At the beginning of each month I take stock of the freezer and do a big grocery shop for ground beef and chicken breasts and thighs. When I get home I divide the beef into half-pound or one-pound portions. These are the amounts that most recipes call for, and I like the flexibility that it gives me to have pre-measured, recipe-ready portions of ground beef ready to pull from the freezer. To prep the meat for a stay in the deep freeze, I use a trick that I picked up from Pinterest.
The Best Tool for Freezing Ground Beef: A Rolling Pin
I weigh out portions of ground meat and then move it to a freezer zip-top bag. The quart-size bags are perfect for a half-pound of meat, while the gallon-sized bags are great for one-pound portions.
Then before sealing the bag, I use a rolling pin to gently, but firmly, flatten the meat to 1/2-inch thick. Resist the urge to roll the pin back and forth as you would for rolling out cookie dough; you want to still see the striations of ground meat. Press out any excess air and seal the bag. Transfer to a freezer and lay flat until frozen, then stand the bag up or stack for space-saving storage. If you have a vacuum sealer, you can use this same technique with the bags specific to your machine.
Air Is the Enemy of Frozen Meat
If the meat is exposed to too much air in the freezer, it will lead to freezer burn or dehydration in the freezer. Although it is safe to eat freezer-burned meat, the color and flavor may be off-putting. Flattening the meat in a freezer zip-top bag expels much of the air that would damage the meat while making smart use out of limited freezer space.
Freeze Flat for a Faster Thaw
The final bonus of freezing ground beef flat is that it defrosts much more quickly than the thick hunk you brought home from the store. More surface area means a quicker thaw and less time to bring dinner from freezer to table. You can defrost ground beef in any number of ways; a bag of flat frozen ground beef will thaw in the refrigerator in under two hours or in the microwave in less than five minutes. But my favorite way to defrost is to transfer the bag from the freezer to a large bowl in the sink. Let cool water slowly drizzle over the meat, and in five to 10 minutes, your meat will be recipe ready.
A Few of Our Favorite Ground Beef Recipes
How To Freeze and Defrost Ground Beef
What You Need
Vacuum sealer and bags (optional)
Quart- or gallon-size freezer zip-top bags
Heavy weight, such as a can of beans or tomatoes
- To freeze ground beef. Remove the meat from the store packaging. Divide into 1/2- or 1-pound portions. These are amounts that are standard for most recipes. If you have a vacuum sealer, this is the time to use it. Otherwise, place the portions in separate freezer zip-top bags. Use a quart-size bag for 1/2-pound portions and a gallon-size bag for 1-pound portions. Use a rolling pin to firmly and gently flatten the meat to 1/2-inch thick. You should still be able to see the texture of the ground beef. Press all of the air out of the bags and seal. Use a permanent marker to note the date, cut of ground beef, and weight. Lay the bags flat on a freezer shelf. Once frozen, stack the bags or stand them vertically for long-term storage.

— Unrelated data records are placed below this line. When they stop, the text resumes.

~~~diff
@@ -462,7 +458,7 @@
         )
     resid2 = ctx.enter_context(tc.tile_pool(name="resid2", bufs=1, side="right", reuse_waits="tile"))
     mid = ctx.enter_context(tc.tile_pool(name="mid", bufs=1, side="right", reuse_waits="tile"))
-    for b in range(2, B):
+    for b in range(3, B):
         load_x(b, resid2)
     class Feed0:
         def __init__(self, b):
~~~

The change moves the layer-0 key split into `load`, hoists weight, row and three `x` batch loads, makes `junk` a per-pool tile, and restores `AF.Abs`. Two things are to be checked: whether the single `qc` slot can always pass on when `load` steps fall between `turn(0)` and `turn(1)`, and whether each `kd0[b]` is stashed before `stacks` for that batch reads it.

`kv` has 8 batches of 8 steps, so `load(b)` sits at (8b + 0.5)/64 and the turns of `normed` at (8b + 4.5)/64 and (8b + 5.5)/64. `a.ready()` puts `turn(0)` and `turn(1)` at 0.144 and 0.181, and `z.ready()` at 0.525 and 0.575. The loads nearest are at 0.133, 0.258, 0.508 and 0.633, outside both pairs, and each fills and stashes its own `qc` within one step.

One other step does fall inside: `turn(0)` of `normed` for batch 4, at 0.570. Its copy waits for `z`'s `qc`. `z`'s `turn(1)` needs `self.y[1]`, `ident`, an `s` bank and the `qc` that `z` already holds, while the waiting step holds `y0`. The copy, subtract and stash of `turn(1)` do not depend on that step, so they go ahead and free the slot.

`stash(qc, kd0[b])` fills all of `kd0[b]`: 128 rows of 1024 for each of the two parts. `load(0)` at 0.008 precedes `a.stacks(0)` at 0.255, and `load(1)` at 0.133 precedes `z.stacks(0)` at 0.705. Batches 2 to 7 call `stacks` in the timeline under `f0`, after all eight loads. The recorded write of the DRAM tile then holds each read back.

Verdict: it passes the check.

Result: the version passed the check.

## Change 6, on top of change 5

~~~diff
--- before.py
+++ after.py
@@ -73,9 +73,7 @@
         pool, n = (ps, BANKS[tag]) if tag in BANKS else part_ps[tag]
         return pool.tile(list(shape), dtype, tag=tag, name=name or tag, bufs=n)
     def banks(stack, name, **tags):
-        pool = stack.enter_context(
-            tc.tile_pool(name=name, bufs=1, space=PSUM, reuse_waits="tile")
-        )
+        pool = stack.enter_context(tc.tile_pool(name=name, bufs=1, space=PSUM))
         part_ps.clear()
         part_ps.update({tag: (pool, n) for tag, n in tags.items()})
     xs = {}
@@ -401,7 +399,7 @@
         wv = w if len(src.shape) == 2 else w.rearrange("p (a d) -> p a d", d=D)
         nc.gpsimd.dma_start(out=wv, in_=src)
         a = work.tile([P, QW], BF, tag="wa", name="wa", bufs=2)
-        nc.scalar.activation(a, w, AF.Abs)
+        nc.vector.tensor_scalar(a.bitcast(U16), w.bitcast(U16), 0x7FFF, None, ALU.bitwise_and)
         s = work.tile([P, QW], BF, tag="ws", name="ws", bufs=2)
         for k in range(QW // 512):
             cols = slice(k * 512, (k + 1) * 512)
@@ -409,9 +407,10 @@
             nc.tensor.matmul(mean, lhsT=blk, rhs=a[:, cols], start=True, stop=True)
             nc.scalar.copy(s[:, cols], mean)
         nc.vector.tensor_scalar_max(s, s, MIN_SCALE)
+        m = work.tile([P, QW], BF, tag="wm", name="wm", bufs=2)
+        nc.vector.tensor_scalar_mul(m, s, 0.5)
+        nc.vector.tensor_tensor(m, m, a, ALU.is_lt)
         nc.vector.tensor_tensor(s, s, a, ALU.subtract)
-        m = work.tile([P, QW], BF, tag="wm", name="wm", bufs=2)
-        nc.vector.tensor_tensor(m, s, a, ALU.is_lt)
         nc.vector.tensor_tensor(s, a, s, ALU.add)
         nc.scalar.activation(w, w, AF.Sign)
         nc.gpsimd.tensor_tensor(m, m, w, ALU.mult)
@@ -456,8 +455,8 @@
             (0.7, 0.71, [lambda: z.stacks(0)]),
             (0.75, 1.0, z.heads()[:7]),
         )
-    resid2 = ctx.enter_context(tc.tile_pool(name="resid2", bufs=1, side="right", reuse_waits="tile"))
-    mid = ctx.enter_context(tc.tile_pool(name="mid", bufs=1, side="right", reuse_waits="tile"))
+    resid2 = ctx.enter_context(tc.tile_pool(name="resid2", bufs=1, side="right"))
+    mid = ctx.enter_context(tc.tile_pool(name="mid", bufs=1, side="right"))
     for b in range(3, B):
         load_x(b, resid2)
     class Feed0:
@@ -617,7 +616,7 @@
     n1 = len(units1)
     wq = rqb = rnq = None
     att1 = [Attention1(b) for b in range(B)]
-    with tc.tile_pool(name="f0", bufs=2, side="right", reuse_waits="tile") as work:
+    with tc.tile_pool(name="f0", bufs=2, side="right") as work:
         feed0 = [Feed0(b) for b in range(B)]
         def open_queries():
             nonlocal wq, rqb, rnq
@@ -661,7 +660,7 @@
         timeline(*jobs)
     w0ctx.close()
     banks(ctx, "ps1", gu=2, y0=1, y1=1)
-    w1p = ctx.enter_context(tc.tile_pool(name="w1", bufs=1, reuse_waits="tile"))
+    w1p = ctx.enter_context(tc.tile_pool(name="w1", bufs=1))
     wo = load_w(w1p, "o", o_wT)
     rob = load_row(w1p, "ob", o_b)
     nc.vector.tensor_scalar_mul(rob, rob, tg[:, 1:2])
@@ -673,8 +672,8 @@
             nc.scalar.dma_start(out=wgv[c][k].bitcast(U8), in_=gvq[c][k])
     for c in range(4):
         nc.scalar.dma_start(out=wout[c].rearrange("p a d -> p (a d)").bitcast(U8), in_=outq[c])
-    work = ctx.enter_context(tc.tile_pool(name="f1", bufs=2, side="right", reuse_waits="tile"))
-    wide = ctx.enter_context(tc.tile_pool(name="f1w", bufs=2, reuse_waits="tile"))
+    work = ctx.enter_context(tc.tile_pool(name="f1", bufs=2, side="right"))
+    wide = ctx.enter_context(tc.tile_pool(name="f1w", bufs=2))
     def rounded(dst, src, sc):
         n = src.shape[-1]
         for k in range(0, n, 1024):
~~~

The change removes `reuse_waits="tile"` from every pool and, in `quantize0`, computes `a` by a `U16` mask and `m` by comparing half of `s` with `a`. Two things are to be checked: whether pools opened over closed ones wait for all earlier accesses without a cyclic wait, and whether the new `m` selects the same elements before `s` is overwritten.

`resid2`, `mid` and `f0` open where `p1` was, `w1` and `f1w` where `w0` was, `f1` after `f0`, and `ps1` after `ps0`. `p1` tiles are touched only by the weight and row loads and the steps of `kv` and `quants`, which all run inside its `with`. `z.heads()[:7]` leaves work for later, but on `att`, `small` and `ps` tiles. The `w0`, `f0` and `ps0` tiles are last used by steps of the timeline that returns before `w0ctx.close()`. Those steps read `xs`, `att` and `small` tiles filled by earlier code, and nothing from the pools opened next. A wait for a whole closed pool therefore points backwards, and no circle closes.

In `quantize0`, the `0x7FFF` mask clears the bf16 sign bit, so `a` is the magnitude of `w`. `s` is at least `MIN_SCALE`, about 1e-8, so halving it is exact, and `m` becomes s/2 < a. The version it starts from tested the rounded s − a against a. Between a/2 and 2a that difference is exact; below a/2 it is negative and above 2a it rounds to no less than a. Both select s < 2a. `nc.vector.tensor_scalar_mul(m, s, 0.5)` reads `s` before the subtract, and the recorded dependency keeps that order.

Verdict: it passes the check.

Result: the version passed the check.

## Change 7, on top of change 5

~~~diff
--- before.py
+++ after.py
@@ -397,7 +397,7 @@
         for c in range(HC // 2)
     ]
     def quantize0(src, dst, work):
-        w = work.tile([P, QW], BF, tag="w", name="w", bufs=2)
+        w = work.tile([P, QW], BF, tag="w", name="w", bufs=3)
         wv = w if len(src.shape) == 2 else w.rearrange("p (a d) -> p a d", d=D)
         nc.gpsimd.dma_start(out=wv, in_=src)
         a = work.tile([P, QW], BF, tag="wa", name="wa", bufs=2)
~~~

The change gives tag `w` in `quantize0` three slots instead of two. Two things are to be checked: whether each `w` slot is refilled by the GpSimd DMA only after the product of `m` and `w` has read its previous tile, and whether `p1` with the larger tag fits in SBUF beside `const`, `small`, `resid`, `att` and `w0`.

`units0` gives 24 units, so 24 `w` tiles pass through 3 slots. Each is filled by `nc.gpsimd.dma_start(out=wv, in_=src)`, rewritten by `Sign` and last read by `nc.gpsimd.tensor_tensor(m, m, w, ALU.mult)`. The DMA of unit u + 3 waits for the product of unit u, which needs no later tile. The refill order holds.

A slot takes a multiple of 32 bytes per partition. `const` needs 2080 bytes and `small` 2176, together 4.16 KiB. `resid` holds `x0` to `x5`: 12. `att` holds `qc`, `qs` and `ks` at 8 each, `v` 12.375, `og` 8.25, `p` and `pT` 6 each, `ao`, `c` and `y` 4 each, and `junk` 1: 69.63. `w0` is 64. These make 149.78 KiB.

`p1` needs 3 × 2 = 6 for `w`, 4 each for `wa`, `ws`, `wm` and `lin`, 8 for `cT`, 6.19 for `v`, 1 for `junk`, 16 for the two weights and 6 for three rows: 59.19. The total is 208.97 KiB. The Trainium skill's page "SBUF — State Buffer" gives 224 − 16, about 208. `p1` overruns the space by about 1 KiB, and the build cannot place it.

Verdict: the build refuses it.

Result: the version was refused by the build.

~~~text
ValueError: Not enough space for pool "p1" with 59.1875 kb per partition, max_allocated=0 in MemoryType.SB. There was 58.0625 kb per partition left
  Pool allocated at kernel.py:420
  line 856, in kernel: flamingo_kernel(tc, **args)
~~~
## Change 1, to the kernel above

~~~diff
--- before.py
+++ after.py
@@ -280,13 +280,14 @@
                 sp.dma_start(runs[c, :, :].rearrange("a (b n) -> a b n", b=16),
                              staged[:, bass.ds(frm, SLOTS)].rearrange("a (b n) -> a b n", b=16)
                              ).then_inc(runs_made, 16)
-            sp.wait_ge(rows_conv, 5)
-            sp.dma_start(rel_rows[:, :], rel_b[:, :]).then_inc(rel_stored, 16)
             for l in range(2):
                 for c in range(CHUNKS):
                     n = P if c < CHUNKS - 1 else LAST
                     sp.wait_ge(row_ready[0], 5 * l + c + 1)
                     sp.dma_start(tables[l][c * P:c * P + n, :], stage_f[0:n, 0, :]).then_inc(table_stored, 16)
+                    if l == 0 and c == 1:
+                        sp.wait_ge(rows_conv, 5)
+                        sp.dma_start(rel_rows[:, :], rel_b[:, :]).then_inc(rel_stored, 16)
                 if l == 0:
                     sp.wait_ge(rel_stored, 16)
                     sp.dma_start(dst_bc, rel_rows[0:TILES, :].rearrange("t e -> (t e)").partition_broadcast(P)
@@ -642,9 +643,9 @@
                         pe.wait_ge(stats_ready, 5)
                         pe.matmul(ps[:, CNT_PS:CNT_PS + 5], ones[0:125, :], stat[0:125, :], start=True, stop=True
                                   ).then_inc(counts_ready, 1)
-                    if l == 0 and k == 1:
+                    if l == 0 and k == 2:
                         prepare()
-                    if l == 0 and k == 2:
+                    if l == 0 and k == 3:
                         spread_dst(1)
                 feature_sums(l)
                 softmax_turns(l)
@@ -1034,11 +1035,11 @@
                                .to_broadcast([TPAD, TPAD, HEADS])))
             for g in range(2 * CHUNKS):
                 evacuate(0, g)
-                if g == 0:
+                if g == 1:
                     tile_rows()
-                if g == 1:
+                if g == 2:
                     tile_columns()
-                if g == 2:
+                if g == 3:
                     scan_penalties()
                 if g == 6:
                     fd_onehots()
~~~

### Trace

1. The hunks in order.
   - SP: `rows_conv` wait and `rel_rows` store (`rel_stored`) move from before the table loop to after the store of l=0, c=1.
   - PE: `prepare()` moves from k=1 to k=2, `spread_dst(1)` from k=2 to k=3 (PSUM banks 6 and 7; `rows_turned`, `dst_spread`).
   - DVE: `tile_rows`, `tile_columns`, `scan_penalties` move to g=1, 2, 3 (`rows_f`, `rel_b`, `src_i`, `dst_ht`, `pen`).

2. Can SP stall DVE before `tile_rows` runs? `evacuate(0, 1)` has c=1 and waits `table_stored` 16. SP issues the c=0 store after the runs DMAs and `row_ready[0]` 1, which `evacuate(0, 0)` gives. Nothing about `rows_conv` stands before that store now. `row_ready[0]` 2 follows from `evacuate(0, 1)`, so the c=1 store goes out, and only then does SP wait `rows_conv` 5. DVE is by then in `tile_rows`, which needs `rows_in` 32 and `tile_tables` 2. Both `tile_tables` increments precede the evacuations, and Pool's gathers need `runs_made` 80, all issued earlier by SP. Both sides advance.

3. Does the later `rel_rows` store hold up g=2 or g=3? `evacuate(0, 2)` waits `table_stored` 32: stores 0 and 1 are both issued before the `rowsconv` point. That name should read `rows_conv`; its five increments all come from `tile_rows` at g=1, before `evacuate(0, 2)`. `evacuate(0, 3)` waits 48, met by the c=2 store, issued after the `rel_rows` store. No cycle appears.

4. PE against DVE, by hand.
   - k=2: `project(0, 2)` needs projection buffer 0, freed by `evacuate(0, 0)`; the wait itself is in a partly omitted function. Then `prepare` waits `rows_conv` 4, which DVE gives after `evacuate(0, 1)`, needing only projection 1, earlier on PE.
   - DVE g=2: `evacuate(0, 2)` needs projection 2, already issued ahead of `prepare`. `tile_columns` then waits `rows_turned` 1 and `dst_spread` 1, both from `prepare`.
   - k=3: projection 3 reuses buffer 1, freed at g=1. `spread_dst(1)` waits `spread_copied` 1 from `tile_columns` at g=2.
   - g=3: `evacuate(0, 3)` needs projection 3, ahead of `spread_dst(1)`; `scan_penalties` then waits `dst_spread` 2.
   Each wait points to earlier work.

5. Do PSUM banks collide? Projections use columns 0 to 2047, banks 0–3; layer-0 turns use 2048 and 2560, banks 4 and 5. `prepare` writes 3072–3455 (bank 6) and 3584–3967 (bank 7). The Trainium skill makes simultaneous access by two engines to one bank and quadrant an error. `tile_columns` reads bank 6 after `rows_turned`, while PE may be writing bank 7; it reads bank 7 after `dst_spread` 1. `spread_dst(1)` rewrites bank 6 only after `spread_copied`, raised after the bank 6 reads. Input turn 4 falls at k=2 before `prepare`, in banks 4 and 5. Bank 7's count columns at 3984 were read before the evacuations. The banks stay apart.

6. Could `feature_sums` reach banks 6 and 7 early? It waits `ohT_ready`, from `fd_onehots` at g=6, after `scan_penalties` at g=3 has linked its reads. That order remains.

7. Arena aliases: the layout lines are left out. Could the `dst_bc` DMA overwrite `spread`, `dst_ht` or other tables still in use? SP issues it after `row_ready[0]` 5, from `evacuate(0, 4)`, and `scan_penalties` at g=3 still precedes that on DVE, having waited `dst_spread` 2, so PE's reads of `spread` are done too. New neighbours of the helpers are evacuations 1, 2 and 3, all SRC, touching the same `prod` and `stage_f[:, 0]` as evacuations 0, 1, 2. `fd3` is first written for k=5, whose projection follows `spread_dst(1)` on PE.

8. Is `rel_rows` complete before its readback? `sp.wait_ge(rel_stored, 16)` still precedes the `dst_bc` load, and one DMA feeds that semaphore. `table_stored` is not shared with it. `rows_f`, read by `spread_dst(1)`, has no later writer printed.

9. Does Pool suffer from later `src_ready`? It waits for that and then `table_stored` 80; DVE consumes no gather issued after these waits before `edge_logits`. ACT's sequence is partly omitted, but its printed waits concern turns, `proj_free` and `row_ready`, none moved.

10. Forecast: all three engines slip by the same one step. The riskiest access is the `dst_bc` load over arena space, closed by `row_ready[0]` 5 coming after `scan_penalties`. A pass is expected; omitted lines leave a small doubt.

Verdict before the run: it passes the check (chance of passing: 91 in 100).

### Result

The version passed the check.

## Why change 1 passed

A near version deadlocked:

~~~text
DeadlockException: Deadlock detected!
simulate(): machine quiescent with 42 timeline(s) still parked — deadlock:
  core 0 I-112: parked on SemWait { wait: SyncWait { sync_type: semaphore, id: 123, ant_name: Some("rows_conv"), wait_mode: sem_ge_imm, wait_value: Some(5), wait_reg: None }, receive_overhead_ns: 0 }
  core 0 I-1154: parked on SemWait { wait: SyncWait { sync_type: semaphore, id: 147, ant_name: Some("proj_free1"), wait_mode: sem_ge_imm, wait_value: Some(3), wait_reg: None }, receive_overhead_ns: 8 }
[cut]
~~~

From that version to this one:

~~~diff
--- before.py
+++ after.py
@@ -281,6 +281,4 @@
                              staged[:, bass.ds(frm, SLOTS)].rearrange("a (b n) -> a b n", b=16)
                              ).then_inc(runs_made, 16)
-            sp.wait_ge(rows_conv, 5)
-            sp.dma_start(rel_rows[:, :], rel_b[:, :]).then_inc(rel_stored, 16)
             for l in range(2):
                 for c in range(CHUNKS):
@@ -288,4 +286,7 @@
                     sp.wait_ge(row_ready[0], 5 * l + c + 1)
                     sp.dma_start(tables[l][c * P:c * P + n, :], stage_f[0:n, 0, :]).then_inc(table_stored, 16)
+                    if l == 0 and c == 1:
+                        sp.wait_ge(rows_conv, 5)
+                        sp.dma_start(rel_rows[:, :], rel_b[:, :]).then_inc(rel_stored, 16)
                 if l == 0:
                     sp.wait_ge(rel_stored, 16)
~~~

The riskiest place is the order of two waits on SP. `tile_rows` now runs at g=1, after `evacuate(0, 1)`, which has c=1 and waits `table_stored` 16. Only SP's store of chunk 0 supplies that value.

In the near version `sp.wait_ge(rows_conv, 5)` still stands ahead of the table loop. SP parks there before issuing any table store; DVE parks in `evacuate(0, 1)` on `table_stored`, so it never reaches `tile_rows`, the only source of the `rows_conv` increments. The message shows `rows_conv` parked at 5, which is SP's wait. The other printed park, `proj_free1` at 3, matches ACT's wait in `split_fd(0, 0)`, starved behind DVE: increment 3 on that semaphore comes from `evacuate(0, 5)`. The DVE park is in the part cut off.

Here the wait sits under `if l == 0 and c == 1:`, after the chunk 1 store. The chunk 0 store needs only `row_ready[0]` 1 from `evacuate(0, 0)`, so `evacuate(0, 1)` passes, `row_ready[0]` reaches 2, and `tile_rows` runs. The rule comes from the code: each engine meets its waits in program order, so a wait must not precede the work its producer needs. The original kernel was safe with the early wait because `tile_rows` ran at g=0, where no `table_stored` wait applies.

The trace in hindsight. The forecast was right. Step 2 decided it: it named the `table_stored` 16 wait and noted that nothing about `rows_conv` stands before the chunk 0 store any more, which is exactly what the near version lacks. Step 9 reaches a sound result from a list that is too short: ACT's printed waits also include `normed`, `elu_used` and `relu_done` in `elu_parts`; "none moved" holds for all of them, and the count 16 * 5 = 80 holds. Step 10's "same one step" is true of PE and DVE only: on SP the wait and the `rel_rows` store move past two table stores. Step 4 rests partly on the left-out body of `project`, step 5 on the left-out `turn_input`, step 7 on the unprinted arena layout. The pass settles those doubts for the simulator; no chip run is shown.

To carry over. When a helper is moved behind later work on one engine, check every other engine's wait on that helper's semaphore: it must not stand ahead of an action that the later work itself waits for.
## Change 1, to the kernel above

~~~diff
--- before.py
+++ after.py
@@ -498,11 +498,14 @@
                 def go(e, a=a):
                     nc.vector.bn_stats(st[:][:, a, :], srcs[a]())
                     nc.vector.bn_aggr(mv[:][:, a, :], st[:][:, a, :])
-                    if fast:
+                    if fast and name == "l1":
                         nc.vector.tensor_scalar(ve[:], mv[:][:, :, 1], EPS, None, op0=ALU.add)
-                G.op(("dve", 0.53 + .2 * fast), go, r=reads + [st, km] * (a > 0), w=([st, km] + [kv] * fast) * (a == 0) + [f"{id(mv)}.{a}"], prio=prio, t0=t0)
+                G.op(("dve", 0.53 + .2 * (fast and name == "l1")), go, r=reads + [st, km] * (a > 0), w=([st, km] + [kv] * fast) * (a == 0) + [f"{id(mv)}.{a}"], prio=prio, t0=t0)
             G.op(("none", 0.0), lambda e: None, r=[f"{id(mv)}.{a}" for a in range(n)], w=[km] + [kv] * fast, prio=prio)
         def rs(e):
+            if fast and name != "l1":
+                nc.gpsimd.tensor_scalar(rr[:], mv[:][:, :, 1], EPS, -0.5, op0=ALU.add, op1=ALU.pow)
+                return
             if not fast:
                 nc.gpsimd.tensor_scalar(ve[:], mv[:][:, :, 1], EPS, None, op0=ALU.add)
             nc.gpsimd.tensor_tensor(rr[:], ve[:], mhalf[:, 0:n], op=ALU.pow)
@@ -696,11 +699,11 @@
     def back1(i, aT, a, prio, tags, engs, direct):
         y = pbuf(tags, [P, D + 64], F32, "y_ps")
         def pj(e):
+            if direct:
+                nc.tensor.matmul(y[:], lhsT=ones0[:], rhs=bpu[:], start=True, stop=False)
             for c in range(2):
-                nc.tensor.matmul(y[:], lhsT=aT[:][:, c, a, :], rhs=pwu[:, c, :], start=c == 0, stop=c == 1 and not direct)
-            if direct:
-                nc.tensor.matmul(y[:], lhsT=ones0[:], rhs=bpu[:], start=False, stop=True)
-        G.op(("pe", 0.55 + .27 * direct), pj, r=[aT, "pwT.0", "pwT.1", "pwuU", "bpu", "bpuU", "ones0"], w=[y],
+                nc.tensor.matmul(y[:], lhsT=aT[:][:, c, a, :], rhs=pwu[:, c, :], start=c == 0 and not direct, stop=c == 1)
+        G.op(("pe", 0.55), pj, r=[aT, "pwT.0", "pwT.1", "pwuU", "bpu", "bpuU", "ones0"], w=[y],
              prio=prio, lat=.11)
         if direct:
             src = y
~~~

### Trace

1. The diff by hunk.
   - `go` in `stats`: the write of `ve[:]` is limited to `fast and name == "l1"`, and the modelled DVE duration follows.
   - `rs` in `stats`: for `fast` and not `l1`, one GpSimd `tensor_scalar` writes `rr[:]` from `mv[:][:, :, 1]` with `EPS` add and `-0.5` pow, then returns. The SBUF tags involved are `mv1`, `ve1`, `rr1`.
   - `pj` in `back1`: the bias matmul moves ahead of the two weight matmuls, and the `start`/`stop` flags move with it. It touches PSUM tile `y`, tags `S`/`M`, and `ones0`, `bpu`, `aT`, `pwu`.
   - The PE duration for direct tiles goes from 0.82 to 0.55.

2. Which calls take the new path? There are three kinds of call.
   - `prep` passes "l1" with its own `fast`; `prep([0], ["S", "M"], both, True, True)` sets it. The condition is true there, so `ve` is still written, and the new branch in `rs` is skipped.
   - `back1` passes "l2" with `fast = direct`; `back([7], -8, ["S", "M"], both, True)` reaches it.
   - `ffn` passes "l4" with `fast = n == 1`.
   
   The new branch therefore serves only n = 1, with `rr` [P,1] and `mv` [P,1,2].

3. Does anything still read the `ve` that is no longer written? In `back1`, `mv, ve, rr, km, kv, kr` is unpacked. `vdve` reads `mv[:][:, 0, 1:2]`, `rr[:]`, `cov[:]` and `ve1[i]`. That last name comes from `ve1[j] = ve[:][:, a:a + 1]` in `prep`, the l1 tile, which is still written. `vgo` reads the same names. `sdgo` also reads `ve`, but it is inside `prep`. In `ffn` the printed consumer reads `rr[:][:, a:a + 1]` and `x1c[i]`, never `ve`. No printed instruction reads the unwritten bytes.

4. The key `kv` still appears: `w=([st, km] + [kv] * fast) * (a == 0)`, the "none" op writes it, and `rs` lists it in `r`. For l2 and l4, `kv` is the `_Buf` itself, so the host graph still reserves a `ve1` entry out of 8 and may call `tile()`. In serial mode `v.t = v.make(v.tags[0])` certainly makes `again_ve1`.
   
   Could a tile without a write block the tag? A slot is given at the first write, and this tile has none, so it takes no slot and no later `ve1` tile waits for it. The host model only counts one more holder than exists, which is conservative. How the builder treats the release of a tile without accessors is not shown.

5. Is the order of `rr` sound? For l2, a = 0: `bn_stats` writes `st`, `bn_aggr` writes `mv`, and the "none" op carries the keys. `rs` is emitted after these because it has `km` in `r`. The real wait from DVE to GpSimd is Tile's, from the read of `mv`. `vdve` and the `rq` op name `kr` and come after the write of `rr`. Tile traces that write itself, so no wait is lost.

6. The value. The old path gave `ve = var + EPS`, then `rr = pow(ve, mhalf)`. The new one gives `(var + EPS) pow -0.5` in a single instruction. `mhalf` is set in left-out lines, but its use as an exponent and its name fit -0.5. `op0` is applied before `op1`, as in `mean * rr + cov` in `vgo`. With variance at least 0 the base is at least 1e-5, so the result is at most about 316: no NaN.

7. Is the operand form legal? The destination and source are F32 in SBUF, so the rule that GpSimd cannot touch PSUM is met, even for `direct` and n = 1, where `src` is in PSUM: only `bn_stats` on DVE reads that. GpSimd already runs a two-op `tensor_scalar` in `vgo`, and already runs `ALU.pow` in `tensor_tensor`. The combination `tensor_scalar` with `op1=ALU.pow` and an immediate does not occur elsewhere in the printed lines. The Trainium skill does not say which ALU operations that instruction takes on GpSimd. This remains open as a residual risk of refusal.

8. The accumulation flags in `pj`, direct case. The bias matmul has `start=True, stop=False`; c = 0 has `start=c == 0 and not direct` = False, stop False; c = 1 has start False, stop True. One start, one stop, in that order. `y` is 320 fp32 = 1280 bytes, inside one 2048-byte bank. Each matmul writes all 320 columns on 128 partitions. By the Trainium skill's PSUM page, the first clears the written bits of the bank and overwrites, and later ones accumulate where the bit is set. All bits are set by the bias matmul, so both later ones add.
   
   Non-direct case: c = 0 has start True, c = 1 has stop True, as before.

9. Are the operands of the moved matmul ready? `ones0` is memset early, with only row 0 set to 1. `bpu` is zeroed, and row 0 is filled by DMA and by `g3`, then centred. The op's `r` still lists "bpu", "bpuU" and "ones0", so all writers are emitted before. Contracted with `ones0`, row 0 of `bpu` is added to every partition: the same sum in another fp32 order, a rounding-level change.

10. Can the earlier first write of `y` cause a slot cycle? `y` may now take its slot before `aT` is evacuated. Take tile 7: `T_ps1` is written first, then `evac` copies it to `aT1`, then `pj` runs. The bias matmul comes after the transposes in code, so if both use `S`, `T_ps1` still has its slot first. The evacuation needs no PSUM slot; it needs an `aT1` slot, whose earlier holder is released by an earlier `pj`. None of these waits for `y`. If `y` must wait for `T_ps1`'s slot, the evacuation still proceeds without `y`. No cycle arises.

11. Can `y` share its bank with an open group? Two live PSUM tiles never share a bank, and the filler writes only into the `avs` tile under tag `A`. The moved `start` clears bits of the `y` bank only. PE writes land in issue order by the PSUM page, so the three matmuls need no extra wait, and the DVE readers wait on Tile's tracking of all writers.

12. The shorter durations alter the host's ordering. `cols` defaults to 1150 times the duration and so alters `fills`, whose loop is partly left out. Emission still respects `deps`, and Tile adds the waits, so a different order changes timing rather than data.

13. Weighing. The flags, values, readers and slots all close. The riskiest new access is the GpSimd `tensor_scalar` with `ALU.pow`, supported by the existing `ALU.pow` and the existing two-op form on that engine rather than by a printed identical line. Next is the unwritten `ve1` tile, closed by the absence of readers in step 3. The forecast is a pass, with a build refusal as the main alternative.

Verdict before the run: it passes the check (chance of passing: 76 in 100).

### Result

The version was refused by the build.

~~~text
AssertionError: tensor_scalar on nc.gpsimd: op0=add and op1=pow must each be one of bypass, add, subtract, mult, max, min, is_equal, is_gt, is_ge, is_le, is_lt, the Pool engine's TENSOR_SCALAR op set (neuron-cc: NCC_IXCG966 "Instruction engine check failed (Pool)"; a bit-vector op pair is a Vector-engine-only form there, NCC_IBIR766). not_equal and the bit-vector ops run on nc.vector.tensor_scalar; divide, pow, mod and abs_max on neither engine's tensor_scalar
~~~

- Three ways to defrost ground beef.
Defrost in the refrigerator. Place the zip-top bag with the frozen ground beef on a plate and move to the bottom shelf of the refrigerator. The meat will thaw in 1 to 2 hours. Cook or refreeze within 2 days. Ground beef that has been kept out of the danger zone (40°F to 140°F) during the thawing process can be refrozen safely, although some textural or flavor changes may occur.
Defrost in the microwave. Place the zip-top bag with the frozen ground beef on a plate. Use the defrost setting on your microwave to defrost for 3 to 4 minutes, turning halfway through. Microwave wattages differ so use these times as a guideline for your appliance. Cook the meat immediately, as some parts of the meat may have begun cooking during the defrosting process. Do not refreeze raw meat thawed in the microwave.
Defrost in cool water. Place the zip-top bag with the frozen ground beef into a large bowl. Cover with cold water and use a heavy weight, such as a can of beans, to submerge the meat. The meat should thaw in 5 to 10 minutes. Cook immediately. Do not refreeze raw meat thawed in cold water.
- Storage: Freeze fresh ground beef within 2 days of purchase. Freeze for up to 4 months. Do not refreeze raw meat thawed using the microwave or cold water methods.